§ **WHAT THE EXERCISE ASKS**: Exactly reproduce the lines beginning with the line that includes "L0_attn_bp: float32 [384]" and ending with the last line of the data.

§ **Recorded data**:
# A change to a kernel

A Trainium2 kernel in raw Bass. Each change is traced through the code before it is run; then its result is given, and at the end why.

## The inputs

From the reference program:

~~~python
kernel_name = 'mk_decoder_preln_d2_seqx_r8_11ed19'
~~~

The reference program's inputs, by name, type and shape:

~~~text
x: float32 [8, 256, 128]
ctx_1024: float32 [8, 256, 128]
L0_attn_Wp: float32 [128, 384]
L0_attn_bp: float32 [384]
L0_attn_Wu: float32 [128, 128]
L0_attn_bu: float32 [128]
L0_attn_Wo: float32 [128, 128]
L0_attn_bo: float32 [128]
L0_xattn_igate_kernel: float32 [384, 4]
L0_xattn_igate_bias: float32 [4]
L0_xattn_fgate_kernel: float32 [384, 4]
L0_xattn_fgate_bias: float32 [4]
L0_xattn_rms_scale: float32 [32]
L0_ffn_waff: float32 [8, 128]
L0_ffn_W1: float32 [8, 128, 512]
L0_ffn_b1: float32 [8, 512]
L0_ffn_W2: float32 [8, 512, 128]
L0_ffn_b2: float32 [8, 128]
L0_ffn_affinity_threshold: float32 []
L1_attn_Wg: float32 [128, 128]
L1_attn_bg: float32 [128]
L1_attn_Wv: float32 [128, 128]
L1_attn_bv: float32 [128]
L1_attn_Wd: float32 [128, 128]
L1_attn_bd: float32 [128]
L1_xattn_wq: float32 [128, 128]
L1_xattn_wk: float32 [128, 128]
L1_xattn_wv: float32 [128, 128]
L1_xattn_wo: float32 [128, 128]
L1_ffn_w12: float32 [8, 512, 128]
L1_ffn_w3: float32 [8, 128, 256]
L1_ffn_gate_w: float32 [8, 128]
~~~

§ **ANSWER FOR THIS EXERCISE**:
L0_attn_bp: float32 [384]
L0_attn_Wu: float32 [128, 128]
L0_attn_bu: float32 [128]
L0_attn_Wo: float32 [128, 128]
L0_attn_bo: float32 [128]
L0_xattn_igate_kernel: float32 [384, 4]
L0_xattn_igate_bias: float32 [4]
L0_xattn_fgate_kernel: float32 [384, 4]
L0_xattn_fgate_bias: float32 [4]
L0_xattn_rms_scale: float32 [32]
L0_ffn_waff: float32 [8, 128]
L0_ffn_W1: float32 [8, 128, 512]
L0_ffn_b1: float32 [8, 512]
L0_ffn_W2: float32 [8, 512, 128]
L0_ffn_b2: float32 [8, 128]
L0_ffn_affinity_threshold: float32 []
L1_attn_Wg: float32 [128, 128]
L1_attn_bg: float32 [128]
L1_attn_Wv: float32 [128, 128]
L1_attn_bv: float32 [128]
L1_attn_Wd: float32 [128, 128]
L1_attn_bd: float32 [128]
L1_xattn_wq: float32 [128, 128]
L1_xattn_wk: float32 [128, 128]
L1_xattn_wv: float32 [128, 128]
L1_xattn_wo: float32 [128, 128]
L1_ffn_w12: float32 [8, 512, 128]
L1_ffn_w3: float32 [8, 128, 256]
L1_ffn_gate_w: float32 [8, 128]
~~~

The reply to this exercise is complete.